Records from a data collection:
■ ■ ■ ■
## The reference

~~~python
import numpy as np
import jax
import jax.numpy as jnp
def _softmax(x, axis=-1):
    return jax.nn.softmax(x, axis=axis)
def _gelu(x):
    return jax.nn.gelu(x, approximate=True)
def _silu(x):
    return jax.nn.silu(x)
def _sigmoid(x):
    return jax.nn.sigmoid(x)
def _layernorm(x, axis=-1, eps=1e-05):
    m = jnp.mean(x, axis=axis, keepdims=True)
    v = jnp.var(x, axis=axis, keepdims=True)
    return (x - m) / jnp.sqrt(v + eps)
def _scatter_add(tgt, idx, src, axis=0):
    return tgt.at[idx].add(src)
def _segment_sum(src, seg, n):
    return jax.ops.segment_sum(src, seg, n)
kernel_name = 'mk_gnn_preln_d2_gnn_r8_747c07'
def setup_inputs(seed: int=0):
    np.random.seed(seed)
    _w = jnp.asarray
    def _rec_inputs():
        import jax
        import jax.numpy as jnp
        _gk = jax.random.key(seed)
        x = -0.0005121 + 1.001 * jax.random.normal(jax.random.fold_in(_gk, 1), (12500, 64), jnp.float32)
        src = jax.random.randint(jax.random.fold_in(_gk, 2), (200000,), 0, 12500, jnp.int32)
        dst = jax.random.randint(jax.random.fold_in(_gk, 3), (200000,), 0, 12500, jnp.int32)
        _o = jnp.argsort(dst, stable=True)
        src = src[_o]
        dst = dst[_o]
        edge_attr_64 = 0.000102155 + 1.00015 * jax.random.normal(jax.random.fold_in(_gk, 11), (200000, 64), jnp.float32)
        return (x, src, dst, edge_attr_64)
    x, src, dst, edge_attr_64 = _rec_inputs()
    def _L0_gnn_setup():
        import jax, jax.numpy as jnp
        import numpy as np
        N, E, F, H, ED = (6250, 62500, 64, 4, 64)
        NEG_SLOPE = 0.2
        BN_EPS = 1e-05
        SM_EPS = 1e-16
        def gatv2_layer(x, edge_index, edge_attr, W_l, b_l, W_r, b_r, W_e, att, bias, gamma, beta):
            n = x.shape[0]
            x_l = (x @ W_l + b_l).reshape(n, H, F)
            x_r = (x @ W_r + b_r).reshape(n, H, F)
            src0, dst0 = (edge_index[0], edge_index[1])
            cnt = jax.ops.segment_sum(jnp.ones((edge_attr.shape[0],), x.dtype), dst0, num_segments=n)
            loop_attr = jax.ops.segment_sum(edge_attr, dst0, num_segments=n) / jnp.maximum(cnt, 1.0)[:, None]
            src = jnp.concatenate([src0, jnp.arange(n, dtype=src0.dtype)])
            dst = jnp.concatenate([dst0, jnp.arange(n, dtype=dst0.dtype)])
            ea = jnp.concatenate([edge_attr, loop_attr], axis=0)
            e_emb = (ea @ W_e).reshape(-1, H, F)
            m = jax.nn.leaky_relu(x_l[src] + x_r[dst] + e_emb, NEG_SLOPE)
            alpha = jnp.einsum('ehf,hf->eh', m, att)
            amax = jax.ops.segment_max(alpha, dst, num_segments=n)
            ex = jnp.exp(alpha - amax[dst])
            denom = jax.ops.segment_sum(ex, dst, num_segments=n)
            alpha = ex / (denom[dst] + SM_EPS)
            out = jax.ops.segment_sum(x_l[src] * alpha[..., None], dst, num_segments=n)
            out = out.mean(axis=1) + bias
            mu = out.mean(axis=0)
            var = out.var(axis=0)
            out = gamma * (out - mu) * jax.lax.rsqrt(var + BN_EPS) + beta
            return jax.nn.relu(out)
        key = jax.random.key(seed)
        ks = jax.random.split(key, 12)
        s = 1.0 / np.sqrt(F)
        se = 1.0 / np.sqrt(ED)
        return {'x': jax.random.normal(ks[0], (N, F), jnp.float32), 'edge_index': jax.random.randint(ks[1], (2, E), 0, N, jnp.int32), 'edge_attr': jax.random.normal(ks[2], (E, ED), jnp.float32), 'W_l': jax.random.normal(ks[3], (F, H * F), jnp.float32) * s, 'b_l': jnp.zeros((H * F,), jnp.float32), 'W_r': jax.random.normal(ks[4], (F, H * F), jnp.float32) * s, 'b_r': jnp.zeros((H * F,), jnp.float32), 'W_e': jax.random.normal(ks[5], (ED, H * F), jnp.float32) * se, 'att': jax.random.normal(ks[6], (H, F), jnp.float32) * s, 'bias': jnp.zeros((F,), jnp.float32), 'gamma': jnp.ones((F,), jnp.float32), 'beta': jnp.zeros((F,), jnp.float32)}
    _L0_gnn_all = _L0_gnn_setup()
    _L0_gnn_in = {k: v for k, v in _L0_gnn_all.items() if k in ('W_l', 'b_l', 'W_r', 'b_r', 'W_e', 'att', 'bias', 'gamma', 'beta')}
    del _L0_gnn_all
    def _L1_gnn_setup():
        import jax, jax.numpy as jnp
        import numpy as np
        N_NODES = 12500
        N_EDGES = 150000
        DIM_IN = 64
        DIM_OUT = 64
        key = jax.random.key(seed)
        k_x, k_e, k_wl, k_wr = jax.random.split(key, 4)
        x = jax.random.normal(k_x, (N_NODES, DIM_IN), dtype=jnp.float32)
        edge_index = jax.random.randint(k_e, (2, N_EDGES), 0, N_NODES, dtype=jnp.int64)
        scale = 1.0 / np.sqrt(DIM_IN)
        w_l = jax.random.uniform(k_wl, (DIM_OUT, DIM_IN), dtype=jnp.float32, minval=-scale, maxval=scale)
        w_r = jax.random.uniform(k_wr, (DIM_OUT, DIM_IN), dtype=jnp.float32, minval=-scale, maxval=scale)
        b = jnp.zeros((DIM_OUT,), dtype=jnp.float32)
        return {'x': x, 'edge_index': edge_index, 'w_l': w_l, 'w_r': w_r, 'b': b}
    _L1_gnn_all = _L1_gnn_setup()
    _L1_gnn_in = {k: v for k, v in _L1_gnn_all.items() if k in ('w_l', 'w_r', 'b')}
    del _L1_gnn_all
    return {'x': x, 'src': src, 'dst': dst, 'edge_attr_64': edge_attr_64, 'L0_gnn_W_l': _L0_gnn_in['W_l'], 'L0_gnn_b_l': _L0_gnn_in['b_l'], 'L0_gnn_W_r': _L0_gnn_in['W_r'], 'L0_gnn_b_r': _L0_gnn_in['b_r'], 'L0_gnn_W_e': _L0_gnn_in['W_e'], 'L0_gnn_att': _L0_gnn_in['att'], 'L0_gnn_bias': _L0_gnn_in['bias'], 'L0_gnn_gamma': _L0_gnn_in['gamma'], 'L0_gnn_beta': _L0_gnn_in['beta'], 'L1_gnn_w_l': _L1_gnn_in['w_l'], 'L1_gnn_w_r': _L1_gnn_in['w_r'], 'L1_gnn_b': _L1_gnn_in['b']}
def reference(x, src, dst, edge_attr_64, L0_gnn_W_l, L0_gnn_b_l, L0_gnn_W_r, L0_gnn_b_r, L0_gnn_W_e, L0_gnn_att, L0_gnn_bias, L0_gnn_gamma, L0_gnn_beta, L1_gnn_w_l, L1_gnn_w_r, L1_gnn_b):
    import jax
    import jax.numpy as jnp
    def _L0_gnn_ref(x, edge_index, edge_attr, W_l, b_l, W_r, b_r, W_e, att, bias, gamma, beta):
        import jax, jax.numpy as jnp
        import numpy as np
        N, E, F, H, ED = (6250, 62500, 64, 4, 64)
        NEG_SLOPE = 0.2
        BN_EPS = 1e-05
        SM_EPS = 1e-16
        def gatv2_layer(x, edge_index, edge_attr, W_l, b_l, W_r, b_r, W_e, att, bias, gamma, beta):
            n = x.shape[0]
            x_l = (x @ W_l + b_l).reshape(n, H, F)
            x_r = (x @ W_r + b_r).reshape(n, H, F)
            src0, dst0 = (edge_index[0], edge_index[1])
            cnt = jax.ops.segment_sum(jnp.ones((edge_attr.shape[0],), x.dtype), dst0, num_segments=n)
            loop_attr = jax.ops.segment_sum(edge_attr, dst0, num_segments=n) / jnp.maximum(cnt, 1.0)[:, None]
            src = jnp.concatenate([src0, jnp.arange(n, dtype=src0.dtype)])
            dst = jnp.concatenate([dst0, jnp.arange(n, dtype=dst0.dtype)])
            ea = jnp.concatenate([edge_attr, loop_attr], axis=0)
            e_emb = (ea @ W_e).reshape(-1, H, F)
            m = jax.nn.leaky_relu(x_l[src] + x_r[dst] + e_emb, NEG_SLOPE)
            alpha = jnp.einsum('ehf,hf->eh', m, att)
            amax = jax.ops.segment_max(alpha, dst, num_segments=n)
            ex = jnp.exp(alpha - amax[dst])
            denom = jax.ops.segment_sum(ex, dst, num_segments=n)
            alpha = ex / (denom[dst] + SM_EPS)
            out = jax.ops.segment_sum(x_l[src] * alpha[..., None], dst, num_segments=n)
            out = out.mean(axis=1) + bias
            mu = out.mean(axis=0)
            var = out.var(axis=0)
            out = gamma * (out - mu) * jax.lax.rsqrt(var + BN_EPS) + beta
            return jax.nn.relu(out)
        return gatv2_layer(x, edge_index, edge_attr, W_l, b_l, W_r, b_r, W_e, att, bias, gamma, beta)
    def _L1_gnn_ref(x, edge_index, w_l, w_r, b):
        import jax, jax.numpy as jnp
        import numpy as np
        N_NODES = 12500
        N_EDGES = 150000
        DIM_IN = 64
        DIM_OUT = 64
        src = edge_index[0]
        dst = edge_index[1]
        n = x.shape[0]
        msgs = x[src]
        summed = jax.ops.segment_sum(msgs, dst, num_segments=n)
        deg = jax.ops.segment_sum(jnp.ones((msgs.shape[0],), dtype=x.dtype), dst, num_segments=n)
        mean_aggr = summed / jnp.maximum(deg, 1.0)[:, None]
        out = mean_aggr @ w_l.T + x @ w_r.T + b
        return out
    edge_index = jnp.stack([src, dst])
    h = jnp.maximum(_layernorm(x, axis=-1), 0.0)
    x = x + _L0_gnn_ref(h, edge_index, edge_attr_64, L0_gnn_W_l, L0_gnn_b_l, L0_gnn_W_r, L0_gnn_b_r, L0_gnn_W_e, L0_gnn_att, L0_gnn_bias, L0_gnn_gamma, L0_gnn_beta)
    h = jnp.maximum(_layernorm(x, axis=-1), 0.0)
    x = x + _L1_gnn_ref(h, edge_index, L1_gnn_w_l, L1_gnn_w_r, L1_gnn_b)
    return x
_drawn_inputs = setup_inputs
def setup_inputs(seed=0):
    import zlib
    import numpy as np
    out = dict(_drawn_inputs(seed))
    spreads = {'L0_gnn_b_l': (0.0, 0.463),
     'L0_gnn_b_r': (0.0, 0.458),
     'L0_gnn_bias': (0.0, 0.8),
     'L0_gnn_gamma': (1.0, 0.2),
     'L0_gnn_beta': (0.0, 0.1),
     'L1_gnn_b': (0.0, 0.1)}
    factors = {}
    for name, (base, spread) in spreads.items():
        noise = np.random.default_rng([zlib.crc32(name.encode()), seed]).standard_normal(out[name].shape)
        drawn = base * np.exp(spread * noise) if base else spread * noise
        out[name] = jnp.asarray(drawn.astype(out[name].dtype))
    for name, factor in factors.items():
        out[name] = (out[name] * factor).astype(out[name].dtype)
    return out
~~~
■ ■ ■ ■
§ **DESCRIPTION OF THE TASK**: Say only how many lines above contain "minval", with no other words.

§ **THE ANSWER**: 2